Caroline graduated from the University of Cambridge in 1942 (specialising in German, French, and Italian languages) and was recruited to Bletchley Park by Frank Birch, Head of the (German) Naval Section.

==Bletchley Park==
At Bletchley she led a team of seven women in Hut 4 who carried out a detailed analysis of German U-boat operations. With that information she created a database of index cards which was later copied by the Admiralty in London. The database and her extensive knowledge enabled the Admiralty to divert supply convoys from attack by U-boat wolfpacks and played an important role in the allied victory in the Battle of the Atlantic. She remained at Bletchley until 1946.

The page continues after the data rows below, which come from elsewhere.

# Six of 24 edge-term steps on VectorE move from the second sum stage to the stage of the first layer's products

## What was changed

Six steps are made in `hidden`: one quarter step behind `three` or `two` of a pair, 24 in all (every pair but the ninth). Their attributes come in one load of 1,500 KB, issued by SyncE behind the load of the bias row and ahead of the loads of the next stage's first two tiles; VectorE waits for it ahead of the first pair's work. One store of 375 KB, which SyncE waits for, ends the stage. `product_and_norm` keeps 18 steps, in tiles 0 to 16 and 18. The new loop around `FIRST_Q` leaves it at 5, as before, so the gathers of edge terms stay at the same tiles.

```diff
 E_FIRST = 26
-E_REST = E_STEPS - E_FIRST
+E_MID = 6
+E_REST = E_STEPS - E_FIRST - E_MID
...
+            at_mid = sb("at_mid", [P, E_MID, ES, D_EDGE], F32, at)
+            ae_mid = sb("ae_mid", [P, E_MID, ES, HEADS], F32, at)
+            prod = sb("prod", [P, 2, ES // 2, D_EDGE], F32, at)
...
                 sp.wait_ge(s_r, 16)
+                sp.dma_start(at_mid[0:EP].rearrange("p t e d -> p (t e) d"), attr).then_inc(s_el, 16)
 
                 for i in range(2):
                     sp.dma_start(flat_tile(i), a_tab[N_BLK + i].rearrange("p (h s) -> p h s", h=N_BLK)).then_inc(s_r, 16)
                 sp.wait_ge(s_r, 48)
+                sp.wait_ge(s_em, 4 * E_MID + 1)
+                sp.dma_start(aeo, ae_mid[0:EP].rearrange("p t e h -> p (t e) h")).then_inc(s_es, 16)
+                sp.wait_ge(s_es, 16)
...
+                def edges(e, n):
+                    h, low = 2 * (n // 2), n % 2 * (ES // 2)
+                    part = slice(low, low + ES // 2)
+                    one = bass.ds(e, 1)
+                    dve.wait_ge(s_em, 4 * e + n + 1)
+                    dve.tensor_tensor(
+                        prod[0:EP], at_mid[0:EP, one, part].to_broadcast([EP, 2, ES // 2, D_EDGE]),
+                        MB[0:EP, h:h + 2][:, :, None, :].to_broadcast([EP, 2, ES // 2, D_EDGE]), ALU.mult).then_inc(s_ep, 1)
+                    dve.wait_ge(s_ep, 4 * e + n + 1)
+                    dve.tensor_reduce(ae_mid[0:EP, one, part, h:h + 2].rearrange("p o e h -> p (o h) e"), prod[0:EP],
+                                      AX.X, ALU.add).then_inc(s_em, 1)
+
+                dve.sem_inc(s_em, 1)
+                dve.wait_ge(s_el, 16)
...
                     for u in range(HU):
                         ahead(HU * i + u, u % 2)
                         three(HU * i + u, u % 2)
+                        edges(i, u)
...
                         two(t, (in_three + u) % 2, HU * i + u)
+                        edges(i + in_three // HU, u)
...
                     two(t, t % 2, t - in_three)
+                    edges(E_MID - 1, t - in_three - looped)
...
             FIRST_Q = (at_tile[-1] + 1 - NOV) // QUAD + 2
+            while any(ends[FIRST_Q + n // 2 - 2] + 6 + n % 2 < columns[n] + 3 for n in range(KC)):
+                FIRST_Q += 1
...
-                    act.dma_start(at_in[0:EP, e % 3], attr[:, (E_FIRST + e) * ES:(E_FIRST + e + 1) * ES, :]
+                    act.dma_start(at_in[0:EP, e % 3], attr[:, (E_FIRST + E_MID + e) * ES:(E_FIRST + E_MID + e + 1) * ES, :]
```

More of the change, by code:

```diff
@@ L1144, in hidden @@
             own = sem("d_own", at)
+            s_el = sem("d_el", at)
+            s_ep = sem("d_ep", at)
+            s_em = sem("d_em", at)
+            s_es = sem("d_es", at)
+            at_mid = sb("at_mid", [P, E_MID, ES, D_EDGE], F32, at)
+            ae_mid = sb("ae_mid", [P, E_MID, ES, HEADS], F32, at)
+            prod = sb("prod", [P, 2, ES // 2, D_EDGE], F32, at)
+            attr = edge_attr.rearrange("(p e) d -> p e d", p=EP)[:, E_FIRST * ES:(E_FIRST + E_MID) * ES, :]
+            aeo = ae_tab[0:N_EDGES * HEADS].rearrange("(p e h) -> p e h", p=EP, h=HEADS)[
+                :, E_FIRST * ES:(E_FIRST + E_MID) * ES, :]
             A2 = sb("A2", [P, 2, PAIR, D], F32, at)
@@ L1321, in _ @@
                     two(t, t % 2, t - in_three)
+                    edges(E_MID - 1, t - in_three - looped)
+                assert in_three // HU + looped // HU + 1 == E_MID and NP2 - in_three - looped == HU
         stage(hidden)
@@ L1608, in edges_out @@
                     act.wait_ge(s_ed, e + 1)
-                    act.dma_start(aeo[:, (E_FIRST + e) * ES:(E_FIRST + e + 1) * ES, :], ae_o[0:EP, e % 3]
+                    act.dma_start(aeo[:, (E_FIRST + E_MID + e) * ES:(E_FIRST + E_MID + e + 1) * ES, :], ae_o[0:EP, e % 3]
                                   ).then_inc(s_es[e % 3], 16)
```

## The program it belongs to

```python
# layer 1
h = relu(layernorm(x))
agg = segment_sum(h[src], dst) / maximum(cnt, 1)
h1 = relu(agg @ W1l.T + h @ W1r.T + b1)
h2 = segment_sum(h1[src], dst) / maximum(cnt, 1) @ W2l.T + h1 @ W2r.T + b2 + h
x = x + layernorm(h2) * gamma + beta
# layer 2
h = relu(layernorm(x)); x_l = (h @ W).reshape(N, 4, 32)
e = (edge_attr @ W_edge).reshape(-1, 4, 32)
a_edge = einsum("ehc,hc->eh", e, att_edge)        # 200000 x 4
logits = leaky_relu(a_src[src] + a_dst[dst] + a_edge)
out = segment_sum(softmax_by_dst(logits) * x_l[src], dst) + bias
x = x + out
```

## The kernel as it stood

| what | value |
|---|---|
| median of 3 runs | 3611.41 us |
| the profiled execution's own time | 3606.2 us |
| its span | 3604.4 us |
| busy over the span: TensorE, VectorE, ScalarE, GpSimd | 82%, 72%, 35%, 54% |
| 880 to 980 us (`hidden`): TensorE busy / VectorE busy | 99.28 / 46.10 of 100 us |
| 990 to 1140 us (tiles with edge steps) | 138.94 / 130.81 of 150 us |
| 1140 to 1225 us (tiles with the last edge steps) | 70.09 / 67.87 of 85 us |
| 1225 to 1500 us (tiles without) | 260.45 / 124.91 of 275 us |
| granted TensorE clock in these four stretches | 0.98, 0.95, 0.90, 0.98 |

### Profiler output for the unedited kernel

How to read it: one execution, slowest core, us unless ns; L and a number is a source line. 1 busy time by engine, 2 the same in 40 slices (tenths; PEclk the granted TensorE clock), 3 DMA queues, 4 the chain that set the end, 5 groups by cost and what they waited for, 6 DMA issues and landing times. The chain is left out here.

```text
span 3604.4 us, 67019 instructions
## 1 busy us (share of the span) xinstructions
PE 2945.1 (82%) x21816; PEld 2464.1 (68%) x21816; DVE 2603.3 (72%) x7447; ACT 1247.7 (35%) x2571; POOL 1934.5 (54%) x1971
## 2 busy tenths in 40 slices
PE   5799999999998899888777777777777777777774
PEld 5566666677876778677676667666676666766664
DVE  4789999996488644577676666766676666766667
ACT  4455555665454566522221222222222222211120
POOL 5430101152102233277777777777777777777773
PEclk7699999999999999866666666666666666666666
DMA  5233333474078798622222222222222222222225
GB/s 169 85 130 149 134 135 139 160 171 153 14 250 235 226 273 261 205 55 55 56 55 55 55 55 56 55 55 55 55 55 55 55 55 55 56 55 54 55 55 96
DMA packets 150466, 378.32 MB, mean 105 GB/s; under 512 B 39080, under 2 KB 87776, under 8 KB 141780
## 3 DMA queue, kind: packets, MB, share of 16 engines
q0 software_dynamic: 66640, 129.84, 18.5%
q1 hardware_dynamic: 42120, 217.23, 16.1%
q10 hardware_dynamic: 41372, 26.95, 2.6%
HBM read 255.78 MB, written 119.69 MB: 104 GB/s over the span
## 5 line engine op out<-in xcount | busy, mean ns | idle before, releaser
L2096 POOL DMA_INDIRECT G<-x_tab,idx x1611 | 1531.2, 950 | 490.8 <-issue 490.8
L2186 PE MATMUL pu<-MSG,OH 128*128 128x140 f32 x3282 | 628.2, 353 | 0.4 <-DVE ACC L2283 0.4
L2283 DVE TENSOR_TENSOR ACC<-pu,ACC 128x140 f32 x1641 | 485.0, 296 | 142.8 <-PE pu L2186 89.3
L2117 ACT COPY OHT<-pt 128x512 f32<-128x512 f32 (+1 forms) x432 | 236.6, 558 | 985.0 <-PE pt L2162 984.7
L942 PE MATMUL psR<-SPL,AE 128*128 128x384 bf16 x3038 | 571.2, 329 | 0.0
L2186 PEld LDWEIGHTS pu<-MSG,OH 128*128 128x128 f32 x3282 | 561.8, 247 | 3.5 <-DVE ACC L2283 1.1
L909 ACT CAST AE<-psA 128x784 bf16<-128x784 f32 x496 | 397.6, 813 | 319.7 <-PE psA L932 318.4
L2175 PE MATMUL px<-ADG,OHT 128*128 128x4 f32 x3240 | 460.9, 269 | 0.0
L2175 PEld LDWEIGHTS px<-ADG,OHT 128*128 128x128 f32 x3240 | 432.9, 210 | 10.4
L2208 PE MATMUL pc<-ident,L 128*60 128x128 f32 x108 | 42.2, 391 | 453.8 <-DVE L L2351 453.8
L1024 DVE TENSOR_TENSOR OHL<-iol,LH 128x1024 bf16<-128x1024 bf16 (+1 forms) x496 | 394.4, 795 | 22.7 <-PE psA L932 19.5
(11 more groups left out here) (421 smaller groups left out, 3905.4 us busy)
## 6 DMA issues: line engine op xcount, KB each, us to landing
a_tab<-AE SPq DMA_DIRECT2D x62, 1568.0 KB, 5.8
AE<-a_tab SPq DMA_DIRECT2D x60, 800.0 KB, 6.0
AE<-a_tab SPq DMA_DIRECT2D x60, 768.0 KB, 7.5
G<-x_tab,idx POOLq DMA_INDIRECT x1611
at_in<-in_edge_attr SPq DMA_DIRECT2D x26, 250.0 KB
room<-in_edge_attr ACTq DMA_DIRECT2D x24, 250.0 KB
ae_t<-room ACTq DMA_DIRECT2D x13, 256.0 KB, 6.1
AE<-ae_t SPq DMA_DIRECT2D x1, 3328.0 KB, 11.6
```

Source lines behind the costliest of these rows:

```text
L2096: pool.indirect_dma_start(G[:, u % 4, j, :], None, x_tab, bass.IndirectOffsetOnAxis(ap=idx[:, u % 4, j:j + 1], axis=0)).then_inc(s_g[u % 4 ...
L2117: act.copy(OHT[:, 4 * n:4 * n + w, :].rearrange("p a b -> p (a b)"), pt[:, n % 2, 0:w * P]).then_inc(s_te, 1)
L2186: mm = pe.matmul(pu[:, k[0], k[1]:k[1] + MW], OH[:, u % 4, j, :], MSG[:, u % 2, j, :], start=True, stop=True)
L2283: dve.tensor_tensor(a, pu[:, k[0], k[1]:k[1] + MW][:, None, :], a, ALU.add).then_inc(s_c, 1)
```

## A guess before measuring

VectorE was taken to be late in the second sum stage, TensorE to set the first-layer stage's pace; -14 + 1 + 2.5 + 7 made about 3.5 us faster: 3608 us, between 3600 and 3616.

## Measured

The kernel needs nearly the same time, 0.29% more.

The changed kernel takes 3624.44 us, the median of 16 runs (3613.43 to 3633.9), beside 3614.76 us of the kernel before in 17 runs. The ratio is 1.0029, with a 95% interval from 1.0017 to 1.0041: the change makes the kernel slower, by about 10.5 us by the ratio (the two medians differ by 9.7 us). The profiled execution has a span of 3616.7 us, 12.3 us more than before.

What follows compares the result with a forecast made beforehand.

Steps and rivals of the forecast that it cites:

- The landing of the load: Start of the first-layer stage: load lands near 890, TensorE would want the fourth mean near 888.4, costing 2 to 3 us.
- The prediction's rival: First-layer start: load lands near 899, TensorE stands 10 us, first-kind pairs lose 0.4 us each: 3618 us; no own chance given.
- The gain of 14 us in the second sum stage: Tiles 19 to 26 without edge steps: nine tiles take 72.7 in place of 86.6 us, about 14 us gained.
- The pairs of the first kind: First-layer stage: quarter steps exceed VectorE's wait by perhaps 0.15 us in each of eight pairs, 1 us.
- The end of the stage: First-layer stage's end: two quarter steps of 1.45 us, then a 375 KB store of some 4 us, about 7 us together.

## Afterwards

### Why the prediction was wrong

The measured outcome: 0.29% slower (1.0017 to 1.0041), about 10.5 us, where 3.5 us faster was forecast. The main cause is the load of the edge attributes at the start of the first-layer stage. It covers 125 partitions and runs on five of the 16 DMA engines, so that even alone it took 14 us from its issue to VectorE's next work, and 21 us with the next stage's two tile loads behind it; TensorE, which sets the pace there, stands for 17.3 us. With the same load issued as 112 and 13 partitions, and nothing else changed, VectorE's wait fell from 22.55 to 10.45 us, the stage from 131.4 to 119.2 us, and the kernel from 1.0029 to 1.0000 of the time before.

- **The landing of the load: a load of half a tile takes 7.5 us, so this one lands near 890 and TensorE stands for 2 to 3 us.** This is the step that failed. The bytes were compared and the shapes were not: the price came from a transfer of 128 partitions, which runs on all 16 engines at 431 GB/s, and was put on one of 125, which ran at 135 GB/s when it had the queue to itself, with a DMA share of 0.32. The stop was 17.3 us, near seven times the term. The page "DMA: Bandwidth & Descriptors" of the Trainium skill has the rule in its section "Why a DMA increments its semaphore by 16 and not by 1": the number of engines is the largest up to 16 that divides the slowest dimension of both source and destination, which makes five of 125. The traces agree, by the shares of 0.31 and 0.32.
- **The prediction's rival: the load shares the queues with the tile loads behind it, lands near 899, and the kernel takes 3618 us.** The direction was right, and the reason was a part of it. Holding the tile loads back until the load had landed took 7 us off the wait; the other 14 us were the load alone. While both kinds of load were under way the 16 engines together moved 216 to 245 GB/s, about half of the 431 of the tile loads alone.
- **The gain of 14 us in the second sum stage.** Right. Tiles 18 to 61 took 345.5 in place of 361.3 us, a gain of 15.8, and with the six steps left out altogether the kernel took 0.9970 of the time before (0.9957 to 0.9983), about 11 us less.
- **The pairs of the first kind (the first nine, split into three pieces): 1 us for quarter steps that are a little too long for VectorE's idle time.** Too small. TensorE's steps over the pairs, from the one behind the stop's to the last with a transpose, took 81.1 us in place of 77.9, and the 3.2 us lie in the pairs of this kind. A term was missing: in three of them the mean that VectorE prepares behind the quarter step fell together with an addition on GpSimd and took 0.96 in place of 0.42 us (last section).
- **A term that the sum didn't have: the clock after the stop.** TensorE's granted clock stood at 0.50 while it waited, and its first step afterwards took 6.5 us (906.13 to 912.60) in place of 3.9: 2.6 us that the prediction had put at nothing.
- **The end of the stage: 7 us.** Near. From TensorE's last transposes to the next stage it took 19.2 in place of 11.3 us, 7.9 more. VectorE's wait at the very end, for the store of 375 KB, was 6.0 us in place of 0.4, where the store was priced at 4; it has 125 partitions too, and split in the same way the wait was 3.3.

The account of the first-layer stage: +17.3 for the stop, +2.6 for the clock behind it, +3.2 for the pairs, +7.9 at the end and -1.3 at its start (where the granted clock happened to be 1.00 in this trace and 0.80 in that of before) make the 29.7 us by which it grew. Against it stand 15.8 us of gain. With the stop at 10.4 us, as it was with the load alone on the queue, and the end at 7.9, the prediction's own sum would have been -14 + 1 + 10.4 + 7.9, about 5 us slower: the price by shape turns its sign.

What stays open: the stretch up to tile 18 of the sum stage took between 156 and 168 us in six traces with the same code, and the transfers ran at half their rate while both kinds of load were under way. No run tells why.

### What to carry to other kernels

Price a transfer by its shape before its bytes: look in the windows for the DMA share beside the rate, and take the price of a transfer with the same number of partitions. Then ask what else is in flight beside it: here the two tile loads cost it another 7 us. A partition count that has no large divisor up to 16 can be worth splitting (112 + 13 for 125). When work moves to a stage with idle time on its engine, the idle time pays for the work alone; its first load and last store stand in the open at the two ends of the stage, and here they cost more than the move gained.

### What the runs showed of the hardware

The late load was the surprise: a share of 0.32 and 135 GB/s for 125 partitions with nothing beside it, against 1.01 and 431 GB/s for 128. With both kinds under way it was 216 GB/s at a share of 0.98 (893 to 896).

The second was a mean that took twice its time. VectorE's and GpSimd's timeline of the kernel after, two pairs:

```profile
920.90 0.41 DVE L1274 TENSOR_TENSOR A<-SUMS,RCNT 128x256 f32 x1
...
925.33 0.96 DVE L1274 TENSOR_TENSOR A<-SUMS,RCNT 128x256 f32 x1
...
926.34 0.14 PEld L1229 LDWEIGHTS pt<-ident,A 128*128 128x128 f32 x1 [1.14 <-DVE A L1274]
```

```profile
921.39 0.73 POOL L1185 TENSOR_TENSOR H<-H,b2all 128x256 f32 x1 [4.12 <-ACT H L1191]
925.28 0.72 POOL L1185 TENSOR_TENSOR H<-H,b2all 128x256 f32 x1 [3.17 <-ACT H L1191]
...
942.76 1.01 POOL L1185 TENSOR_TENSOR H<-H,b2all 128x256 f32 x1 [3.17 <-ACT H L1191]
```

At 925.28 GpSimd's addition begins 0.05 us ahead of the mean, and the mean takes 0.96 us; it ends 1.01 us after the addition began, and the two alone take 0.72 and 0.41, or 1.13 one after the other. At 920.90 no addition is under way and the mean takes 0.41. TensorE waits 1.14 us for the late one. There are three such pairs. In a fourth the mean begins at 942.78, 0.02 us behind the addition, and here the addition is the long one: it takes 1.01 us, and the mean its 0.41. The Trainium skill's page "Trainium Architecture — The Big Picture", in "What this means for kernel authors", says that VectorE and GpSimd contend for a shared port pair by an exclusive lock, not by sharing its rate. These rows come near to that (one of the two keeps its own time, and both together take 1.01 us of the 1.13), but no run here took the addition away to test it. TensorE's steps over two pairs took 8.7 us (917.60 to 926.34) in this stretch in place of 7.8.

==Soviet Studies Research Centre==
In the early 1970s Caroline began creating an index card database similar to the one she created at Bletchley (she later transferred it to a computer database). Her database was credited with "helping the SSRC become an influential force in the assessment of the Soviet threat."

==Personal life==
Caroline met Zygmunt Chojecki, a Polish exile, in Cambridge after the war. They married in 1953 and had two daughters and one son. After Zygmunt died in 1983 Caroline continued her work until she retired in 1992.

==Awards==
Caroline was appointed a Member of the Order of the British Empire (MBE) in 1986.